Два-три раза в неделю, принарядившись, побрившись, лихо закрутив усы, под руку с Авдотьей Никоновной, он отправлялся в городской суд. Это было главное развлечение. Из суда они возвращались оживленные, довольные и весь вечер, перебивая друг друга, горячо обсуждали приговор; причем Авдотья Никоновна, особенно если судили женщину, неизменно требовала более сурового наказания.
Словом, это были счастливые люди.
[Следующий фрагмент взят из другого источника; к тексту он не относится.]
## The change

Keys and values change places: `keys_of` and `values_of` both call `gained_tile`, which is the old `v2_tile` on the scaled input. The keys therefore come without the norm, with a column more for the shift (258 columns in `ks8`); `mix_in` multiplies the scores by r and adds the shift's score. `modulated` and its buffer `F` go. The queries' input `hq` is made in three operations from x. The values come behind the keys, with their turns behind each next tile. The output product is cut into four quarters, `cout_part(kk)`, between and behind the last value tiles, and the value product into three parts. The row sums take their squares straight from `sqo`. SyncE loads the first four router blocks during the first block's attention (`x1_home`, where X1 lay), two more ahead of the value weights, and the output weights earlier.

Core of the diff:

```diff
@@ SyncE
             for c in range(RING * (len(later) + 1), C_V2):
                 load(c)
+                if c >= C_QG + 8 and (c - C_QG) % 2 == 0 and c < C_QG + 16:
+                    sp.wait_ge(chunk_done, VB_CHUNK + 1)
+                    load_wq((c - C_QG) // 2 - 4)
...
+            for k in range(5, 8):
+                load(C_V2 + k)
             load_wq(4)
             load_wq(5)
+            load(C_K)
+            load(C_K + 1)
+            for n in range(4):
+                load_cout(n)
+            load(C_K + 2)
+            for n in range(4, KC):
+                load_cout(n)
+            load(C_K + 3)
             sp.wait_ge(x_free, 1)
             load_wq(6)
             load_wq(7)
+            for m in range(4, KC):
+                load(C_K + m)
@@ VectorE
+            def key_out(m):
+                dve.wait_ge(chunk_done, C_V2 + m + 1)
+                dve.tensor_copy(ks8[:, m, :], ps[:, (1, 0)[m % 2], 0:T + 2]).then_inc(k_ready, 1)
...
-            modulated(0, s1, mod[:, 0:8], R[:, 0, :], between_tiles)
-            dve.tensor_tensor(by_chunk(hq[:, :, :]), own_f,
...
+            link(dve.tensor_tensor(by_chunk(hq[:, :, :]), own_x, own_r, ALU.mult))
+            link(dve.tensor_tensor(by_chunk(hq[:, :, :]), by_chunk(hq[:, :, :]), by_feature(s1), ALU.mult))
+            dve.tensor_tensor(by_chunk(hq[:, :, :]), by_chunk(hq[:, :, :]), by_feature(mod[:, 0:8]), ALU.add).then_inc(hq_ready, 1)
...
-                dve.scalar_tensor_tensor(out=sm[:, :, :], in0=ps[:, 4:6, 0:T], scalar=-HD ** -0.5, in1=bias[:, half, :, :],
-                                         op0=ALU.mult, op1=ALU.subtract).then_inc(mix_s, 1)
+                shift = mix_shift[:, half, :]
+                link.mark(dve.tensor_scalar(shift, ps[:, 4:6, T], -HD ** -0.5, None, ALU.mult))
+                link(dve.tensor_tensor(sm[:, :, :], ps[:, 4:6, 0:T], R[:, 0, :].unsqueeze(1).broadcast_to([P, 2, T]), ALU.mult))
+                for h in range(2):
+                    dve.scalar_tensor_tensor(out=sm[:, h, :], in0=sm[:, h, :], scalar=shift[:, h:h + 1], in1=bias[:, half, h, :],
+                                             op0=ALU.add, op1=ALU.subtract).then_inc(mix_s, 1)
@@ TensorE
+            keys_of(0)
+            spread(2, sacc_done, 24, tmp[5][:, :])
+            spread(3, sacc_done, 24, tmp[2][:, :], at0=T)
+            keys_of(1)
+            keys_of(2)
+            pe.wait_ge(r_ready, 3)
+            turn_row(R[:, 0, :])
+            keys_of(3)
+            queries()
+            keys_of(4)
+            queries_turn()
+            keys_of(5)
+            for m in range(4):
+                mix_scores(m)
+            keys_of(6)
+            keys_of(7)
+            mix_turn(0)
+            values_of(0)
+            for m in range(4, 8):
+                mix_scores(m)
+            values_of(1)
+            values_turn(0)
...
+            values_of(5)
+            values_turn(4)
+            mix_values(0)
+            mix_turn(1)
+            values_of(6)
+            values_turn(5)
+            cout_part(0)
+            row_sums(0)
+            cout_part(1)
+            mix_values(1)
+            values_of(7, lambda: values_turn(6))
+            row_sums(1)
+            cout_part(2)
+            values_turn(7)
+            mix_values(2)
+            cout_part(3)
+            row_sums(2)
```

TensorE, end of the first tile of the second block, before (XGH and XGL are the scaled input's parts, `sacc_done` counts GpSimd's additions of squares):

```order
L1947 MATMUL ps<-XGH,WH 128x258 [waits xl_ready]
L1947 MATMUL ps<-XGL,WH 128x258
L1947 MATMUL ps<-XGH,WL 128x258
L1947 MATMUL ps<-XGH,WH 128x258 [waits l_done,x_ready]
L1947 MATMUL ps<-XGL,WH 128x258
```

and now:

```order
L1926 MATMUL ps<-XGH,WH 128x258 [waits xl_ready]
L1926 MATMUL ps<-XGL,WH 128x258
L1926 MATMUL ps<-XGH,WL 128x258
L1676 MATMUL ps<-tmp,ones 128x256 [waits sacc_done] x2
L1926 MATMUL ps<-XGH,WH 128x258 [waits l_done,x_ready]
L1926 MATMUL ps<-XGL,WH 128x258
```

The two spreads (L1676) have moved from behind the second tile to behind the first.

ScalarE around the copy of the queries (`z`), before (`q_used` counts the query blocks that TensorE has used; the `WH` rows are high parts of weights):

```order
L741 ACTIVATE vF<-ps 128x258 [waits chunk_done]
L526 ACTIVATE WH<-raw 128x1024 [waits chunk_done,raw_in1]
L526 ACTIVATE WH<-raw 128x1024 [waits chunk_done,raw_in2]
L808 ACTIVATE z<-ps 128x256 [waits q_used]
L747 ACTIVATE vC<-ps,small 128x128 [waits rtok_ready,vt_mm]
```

Деньги, которые они привезли с Амура, подходили к концу, но и это мало беспокоило их. Авдотья Никоновна была суеверна и первое время боялась, что мама может явиться ночью и сделать с ней что-нибудь – заду шить или выгнать. Но потом она, очевидно, справилась со своими опасениями, потому что из комнаты стали постепенно исчезать мамины вещи. Я сказала об этом Марии Петровне, и она взяла к себе на хранение кашемировую шаль, серьги и книги. Между прочим, это произошло в присутствии отца, и он ничуть не смутился, а только зажмурил один глаз и спросил:
– Во избежание цапе?
Но вот однажды, ложась спать, я нашла под по душкой следующее письмо:
"Ненаглядная дочь! На свою жизнь гляжу с отвращением. Хоть пулю в лоб, не боюсь, да, видно, смерть боится меня. Одиноко с женщиной, которая всю жизнь была крупной кухаркой – и только. Я просто высох, как скелет, страдая очень тяжко, мне стыдно, что я, твой отец, гублю тебя, бедняжка.
Твой отец".
Я не ответила на это письмо и через несколько дней получила второе, потом третье. Конечно, это были смешные письма – хотя бы потому, что почти в каждом письме он сообщал, что ему «живется все хуже и хуже», как будто мы были за тридевять земель друг от друга. Но было в них и что-то очень грустное, так что теперь, глядя на отца, я начинала смутно догадываться, что он не так уж счастлив, как могло показаться с первого взгляда.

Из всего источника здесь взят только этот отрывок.